On past flights, Casteen had always been able to force the belt to latch, but not this time. Her weight and health were getting worse quickly. She was now in congestive heart failure, always in pain, and always short of breath. “Pretty soon, I won’t be able to travel at all,” she thought, shifting her five-foot-three-inch, 264-pound body in the tiny seat. Suddenly it hit her: She hadn’t had enough time with her husband, her kids, or her grandbabies.
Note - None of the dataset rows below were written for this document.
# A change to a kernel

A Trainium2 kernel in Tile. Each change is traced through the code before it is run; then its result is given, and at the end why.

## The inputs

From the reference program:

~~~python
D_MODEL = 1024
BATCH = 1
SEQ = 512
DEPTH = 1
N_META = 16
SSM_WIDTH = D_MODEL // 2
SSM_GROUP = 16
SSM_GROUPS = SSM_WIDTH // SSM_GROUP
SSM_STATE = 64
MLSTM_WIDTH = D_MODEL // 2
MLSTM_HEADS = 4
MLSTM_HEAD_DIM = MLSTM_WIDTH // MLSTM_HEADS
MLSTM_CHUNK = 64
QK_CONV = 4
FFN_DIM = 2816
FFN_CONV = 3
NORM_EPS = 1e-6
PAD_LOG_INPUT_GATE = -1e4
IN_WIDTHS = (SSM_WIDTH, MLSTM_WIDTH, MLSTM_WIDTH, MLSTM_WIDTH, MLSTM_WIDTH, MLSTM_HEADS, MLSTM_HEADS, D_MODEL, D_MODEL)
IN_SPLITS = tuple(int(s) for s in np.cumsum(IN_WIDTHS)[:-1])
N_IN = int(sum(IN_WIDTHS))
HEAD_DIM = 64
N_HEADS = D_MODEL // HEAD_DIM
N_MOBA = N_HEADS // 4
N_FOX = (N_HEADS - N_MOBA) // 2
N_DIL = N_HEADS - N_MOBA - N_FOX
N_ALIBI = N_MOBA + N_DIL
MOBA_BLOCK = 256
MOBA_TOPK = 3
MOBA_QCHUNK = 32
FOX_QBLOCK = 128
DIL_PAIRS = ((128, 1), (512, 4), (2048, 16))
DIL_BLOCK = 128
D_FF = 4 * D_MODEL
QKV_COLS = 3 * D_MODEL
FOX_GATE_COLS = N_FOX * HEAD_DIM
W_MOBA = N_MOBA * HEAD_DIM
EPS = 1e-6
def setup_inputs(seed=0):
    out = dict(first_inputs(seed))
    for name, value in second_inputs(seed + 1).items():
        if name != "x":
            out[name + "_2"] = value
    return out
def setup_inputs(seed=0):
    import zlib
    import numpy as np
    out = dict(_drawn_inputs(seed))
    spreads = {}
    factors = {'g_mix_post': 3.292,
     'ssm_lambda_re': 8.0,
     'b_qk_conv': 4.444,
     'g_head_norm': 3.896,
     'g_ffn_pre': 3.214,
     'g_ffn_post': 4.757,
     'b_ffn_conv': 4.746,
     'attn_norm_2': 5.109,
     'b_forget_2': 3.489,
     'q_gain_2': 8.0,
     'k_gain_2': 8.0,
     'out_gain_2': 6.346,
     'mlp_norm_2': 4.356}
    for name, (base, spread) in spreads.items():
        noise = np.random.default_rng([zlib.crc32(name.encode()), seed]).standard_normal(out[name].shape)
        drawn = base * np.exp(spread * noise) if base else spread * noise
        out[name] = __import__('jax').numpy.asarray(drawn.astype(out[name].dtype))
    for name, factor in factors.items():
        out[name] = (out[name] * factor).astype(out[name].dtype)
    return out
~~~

Fear rose in Casteen’s chest, her breath becoming jagged. “I want to live,” she panicked. Was it too late? Maybe not. She was still alive, after all. There was still hope. “I’ll figure out a way to get control of my weight,” she vowed. As the plane jolted and took off, Casteen was already making plans.
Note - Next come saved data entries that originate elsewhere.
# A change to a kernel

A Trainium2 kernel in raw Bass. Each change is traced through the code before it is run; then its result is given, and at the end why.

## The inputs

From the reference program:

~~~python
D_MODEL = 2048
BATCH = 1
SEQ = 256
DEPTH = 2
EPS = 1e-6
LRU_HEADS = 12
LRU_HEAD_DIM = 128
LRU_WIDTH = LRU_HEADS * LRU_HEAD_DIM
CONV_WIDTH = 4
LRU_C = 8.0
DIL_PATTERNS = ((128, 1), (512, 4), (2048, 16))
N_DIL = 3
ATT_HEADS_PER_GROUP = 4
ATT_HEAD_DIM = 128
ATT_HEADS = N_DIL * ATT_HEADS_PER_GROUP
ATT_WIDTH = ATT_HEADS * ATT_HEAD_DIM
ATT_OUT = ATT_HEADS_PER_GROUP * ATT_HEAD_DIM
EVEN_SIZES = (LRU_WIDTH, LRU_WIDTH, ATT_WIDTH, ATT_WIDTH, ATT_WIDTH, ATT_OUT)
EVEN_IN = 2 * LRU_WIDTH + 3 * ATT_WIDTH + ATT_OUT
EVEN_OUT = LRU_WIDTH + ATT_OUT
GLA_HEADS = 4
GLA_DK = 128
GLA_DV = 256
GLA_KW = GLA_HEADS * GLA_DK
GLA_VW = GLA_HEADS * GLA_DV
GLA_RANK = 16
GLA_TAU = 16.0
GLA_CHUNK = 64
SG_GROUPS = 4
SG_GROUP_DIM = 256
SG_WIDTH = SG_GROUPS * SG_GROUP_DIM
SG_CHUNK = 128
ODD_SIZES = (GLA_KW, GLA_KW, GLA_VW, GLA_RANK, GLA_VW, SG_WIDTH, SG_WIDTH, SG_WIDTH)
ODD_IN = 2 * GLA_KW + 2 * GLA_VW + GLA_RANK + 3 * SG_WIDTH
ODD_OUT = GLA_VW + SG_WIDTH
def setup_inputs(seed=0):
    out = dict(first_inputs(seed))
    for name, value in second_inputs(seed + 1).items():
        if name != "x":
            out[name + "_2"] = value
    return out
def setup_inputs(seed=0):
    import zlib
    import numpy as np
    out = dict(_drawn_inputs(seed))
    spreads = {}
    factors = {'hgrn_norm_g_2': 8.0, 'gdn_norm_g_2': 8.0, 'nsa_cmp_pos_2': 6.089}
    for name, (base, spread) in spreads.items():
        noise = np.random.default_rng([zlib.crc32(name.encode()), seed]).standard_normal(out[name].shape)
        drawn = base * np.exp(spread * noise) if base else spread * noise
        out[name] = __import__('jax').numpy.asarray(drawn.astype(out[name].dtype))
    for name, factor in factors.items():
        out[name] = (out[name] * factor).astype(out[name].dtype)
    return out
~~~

Slimming Swaps for Weight Loss Over 50
Casteen knew her fondness for sugary drinks and fried food drove her weight up. Yet they had been her stress relief as she raised three daughters, went back to nursing school, got a job, and dealt with life’s setbacks. Occasionally, she managed to eat better. She joined her local Take Off Pounds Sensibly (TOPS) group a few times, and even lost 100 pounds in 1999. Then she experienced a traumatic car accident and returned to bad habits.
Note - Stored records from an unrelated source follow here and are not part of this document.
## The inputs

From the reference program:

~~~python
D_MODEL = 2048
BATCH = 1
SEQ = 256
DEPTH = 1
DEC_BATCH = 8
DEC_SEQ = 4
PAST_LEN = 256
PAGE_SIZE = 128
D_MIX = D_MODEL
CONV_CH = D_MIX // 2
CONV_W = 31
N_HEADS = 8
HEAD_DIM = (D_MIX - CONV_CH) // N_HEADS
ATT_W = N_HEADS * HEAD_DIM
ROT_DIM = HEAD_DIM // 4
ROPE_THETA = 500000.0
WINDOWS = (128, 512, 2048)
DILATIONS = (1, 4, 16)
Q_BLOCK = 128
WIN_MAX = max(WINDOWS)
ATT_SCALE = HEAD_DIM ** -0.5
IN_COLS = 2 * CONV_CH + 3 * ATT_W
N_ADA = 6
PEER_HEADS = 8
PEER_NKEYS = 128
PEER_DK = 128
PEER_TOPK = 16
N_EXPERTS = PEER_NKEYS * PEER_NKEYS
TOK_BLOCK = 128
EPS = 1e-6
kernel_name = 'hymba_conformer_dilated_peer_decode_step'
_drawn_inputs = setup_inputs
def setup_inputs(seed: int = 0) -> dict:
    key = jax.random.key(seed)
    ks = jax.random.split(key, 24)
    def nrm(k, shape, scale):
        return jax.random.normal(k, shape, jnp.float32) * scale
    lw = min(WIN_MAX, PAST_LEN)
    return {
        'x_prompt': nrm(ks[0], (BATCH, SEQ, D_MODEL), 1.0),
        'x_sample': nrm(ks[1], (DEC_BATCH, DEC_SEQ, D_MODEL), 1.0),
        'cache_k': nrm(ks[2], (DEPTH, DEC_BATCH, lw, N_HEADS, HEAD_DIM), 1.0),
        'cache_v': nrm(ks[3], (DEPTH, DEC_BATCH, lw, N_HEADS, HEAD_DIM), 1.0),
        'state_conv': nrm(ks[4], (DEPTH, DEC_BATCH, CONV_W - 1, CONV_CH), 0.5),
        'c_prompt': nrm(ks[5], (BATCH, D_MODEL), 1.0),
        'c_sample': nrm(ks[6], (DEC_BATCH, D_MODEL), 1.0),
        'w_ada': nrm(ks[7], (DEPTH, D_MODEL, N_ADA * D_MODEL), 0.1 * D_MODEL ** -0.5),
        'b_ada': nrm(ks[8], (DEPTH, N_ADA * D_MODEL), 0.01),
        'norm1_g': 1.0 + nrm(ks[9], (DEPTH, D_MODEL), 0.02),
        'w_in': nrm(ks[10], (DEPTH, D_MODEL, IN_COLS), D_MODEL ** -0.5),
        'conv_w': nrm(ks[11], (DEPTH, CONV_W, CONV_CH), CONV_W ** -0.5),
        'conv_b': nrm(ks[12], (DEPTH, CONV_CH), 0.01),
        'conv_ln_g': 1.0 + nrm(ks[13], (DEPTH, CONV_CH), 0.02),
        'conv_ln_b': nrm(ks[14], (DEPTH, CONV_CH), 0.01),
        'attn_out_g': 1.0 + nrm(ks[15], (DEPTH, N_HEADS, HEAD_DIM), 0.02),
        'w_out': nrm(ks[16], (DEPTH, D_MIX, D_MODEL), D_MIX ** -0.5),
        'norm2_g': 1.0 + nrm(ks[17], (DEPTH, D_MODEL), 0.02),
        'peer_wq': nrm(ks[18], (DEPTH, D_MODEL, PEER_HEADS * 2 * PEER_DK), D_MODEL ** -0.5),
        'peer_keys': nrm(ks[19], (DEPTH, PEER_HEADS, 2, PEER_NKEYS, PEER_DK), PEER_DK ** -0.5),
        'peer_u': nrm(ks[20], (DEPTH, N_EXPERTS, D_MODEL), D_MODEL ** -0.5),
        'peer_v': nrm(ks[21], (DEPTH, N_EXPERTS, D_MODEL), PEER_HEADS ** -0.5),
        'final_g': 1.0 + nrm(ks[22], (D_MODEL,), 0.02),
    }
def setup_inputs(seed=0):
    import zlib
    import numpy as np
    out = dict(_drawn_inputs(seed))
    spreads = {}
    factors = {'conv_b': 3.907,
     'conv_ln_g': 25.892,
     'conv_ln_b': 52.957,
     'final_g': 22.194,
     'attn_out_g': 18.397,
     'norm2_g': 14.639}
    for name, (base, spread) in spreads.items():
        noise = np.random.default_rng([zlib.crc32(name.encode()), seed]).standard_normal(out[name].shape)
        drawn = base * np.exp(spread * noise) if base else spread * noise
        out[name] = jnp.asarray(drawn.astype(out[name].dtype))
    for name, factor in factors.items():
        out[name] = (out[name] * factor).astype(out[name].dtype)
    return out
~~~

Yet she remembered how good the common sense advice and support at TOPS had felt to her. She craved it again, but this time, she was pushing age 60. Would her body still respond to simple strategies, or had aging and years of bad choices permanently destroyed her metabolism? “There’s one way to find out,” she thought.
She soon found herself at a TOPS meeting with 22 others who were hoping to reach a healthy weight. They chatted about challenges, strategies, and victories. Casteen took it all in, and that night she drove home inspired. Her first goal was a no-brainer: She would trade the Coke she chugged daily for water.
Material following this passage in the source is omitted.